Я мог поступить в театральный вуз с первой же попытки. Приехал в Свердловск, мне там очень обрадовались, легко прошел три тура. Но на последнем этапе мастер, набиравший курс, узнал, что я занимался в народном театре и «снял меня с дистанции» с клеймом «испорчен художественной самодеятельностью».
Трагедия актерской профессии начинается с того, что педагоги, набирая курс, заранее знают, каким будет дипломный спектакль. И перед абитуриентами стоит задача вслепую попасть в эту «комплектацию». Про то, что видение мастера и твоя личная органика могут не совпадать, я уж и не говорю.
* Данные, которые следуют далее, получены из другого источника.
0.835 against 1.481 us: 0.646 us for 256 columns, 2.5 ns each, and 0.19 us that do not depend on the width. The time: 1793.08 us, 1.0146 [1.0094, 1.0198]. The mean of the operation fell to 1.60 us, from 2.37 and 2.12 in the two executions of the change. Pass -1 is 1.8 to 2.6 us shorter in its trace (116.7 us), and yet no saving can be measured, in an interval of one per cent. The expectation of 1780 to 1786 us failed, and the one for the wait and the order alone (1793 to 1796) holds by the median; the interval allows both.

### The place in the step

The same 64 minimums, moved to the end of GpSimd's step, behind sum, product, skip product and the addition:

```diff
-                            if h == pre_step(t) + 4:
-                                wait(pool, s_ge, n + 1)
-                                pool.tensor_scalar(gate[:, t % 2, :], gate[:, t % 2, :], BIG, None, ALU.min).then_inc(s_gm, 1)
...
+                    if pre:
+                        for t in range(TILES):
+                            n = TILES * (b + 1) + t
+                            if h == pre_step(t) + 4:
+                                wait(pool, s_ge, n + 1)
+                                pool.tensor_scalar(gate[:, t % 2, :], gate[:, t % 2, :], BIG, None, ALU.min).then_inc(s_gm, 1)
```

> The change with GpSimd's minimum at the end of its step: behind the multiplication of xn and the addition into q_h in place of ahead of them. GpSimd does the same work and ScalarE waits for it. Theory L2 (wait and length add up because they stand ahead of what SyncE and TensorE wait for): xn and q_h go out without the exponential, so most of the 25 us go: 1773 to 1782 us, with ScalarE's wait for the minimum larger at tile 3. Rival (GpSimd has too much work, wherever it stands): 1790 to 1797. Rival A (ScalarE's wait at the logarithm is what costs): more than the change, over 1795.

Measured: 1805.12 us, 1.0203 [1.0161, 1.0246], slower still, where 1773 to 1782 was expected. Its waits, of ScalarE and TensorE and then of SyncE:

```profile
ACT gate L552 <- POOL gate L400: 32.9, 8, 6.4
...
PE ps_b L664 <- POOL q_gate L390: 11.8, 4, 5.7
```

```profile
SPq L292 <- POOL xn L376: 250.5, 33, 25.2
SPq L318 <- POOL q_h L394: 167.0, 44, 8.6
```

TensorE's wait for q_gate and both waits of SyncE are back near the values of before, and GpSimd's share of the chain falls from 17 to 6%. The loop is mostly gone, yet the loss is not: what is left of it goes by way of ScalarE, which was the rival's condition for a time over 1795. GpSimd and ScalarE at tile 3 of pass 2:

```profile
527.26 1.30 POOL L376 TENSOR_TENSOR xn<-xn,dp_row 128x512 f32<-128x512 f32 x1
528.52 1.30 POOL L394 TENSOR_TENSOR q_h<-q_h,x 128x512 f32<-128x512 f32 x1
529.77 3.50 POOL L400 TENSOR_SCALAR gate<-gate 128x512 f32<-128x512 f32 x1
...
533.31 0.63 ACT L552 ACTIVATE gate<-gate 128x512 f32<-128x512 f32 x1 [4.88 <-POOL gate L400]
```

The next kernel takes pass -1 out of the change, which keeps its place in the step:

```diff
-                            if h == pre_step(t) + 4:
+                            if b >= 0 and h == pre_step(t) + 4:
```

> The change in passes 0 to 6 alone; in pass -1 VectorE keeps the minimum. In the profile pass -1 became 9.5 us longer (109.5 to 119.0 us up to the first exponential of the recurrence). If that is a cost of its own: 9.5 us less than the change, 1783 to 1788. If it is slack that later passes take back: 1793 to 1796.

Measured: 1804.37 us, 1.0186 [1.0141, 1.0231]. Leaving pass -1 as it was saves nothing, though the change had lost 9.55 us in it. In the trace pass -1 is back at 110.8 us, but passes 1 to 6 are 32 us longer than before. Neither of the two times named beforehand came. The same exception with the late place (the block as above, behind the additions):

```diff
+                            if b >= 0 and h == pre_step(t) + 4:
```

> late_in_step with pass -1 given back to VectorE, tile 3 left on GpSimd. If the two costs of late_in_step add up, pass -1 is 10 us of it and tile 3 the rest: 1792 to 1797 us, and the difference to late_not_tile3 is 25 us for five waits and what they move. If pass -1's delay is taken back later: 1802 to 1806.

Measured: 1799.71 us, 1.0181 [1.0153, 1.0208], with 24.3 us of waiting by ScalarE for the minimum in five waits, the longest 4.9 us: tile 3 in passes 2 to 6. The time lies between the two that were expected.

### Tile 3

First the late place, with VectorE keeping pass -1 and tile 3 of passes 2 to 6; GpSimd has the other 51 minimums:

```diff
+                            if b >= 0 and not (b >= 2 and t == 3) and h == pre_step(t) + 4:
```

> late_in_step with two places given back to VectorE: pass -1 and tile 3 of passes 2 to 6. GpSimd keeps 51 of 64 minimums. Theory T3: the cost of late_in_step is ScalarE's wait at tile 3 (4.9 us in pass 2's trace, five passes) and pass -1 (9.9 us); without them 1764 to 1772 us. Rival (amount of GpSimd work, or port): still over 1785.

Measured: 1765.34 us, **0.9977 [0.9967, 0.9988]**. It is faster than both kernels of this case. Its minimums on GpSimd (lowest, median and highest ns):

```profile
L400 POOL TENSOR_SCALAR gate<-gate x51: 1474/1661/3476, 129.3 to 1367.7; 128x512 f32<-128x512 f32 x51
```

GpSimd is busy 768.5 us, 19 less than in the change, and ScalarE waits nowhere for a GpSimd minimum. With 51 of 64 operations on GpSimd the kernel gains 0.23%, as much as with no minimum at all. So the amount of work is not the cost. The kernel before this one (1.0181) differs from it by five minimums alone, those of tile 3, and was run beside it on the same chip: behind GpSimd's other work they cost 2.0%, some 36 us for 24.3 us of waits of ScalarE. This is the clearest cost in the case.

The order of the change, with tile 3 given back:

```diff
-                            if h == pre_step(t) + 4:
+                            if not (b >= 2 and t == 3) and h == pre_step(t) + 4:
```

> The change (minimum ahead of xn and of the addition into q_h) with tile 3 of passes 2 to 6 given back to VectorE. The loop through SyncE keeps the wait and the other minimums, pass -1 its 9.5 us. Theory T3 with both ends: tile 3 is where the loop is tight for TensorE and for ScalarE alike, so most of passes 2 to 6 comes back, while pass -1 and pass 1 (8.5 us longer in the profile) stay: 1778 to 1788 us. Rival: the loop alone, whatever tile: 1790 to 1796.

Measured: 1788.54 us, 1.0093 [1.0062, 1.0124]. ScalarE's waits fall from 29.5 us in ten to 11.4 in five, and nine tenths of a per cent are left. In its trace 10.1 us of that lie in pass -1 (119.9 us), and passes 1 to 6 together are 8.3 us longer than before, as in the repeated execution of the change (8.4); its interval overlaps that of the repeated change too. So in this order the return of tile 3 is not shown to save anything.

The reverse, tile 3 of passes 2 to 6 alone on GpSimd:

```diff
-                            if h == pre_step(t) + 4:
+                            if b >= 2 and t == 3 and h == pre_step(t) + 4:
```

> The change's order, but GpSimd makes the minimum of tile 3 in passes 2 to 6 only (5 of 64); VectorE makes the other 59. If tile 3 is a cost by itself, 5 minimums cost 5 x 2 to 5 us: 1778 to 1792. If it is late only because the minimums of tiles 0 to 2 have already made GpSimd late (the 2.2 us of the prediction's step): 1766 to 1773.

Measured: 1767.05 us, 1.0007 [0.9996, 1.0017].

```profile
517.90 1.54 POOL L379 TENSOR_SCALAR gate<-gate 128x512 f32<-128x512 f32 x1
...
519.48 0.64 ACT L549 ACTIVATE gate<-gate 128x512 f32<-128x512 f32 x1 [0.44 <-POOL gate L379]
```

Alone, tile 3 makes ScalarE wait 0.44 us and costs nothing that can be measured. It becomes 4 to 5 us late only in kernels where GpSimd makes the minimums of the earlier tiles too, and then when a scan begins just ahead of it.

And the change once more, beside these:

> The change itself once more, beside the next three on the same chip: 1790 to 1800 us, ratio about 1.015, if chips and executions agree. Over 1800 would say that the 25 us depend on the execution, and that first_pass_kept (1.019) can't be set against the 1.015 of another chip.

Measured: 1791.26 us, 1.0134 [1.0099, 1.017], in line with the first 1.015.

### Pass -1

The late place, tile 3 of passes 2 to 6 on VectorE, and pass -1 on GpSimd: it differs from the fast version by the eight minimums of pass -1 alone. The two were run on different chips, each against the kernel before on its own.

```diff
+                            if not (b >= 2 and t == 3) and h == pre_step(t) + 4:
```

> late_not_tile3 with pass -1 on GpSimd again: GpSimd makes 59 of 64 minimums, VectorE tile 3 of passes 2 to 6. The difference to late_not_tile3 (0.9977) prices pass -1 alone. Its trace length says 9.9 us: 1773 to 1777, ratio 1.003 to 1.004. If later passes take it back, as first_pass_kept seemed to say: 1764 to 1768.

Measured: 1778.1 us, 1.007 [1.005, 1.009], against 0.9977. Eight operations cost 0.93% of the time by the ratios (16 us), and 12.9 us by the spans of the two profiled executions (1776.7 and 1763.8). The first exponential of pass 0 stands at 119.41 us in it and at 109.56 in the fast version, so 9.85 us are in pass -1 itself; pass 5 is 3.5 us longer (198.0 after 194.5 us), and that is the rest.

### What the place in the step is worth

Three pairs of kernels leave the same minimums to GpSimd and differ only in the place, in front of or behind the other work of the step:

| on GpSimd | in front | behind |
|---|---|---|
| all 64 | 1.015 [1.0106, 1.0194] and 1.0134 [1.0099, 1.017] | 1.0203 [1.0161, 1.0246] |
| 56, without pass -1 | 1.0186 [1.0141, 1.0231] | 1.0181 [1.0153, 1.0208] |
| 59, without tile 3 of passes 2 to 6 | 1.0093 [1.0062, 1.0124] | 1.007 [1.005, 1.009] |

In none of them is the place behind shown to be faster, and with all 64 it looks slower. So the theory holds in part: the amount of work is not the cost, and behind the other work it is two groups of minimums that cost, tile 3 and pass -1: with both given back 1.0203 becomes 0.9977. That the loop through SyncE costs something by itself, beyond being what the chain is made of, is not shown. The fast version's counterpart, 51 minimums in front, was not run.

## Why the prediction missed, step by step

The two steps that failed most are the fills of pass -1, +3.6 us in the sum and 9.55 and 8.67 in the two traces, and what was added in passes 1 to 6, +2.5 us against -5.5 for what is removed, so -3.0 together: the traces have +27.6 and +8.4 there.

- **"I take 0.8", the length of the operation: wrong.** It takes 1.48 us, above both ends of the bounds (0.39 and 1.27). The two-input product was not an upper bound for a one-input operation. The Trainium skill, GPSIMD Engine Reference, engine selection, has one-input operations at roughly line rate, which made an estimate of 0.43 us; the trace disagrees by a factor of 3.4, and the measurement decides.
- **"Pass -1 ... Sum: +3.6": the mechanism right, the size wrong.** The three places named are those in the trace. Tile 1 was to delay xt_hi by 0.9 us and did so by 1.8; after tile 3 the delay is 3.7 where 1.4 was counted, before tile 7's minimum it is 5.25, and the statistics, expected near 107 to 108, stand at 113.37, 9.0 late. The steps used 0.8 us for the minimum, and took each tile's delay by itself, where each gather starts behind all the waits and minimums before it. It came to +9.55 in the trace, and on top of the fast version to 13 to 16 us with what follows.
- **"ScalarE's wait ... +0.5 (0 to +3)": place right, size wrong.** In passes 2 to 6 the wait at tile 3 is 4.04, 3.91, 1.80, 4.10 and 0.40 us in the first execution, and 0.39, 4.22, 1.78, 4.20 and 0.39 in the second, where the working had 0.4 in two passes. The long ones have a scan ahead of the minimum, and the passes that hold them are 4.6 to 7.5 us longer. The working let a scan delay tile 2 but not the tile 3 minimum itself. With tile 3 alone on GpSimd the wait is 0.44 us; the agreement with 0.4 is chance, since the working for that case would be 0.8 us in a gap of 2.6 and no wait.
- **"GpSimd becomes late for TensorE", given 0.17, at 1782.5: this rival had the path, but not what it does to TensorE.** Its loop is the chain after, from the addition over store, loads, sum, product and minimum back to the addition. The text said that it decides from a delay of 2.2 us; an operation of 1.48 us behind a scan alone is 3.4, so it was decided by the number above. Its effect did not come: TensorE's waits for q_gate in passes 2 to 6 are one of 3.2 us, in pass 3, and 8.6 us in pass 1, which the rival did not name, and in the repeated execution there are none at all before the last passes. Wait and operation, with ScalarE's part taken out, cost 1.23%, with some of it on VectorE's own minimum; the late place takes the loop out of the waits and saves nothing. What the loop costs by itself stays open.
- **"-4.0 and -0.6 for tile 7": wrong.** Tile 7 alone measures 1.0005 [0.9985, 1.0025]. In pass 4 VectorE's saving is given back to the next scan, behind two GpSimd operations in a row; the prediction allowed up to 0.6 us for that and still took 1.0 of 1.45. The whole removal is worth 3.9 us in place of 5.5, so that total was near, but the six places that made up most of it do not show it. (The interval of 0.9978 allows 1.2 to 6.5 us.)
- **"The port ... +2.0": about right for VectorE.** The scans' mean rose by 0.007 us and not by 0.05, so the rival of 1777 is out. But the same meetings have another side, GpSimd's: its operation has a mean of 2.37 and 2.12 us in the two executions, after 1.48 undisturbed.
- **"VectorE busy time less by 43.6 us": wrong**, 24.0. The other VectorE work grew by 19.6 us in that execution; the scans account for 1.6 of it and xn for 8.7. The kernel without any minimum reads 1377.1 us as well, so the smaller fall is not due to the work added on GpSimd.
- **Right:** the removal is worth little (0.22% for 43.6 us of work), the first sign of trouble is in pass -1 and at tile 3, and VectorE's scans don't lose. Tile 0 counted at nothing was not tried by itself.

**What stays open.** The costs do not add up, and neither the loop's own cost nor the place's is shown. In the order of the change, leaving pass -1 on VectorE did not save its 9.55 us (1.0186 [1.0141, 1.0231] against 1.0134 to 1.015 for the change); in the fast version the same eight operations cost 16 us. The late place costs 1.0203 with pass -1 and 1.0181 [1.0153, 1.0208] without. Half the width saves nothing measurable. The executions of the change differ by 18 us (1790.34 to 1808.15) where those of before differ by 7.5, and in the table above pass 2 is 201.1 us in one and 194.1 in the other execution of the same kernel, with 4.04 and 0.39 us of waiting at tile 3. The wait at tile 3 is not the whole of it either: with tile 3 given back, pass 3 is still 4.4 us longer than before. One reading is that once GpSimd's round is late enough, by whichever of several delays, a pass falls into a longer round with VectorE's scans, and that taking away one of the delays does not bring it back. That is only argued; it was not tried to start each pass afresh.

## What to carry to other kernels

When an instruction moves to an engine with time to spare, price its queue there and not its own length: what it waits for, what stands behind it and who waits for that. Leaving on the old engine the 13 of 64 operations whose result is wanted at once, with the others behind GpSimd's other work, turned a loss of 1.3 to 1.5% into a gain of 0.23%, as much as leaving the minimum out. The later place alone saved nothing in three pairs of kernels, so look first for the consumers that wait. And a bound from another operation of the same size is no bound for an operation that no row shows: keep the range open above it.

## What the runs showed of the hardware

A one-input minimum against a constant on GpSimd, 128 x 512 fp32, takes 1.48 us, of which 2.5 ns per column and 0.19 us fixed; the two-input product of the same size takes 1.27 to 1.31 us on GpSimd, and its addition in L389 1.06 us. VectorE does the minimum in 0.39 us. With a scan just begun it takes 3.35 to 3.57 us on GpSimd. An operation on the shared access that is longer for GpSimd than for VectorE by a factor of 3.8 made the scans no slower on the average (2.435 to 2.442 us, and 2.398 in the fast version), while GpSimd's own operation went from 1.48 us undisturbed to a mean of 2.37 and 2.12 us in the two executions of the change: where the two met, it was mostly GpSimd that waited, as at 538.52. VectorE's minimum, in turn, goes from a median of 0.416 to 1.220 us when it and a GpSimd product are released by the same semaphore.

Свердловская история – первый рубец. Но мне было шестнадцать, в юношеском возрасте обиды переживаются не так остро. Я вернулся домой и поступил в институт рабочих профессий. Осенний призыв «обрубил» все вопросы. Отслужил, едва дождался дембельских погон. Демобилизовавшись, рванул с компанией ребят в Москву. Но опоздал – в июле практически во всех театральных вузах актерские курсы уже оказались набраны. Стало ясно: чтобы поступить в Москве – нужно там жить.
Стартовая позиция очередного «покорителя столицы» была далеко не самой плохой: 21 год, основательная «испорченность самодеятельностью» и 90 рублей в кармане. В Москве тогда на всех «проходных» висели объявления: «требуются». Остановился я у подруги своей знакомой. Переступаю чужой порог, там – муж. Покумекали, и он устроил меня к себе в «Мосфундаментстрой-4» СУ-185, бригада возводила американское посольство, была занята на реконструкции Кремлевской стены и прочих внушительных объектах.
Заселился в общежитие в Орехово-Борисово и стал капровщиком, или сваебойщиком – рабочим строительной машины для забивания свай. Работа немудреная: дергаешь за одну веревку – груз бьет на форсунку, смесь от давления взрывается, молот подлетает вверх и начинает стучать. Для того чтобы остановить движение, есть другая веревка. Я два раза едва успевал выскочить из-под сваи: то трос порвется, то вовремя не заглушится. Но риск хорошо оплачивался, на руки выходило по четыреста рублей в месяц, и через какое-то время я уже не знал, куда деньги девать.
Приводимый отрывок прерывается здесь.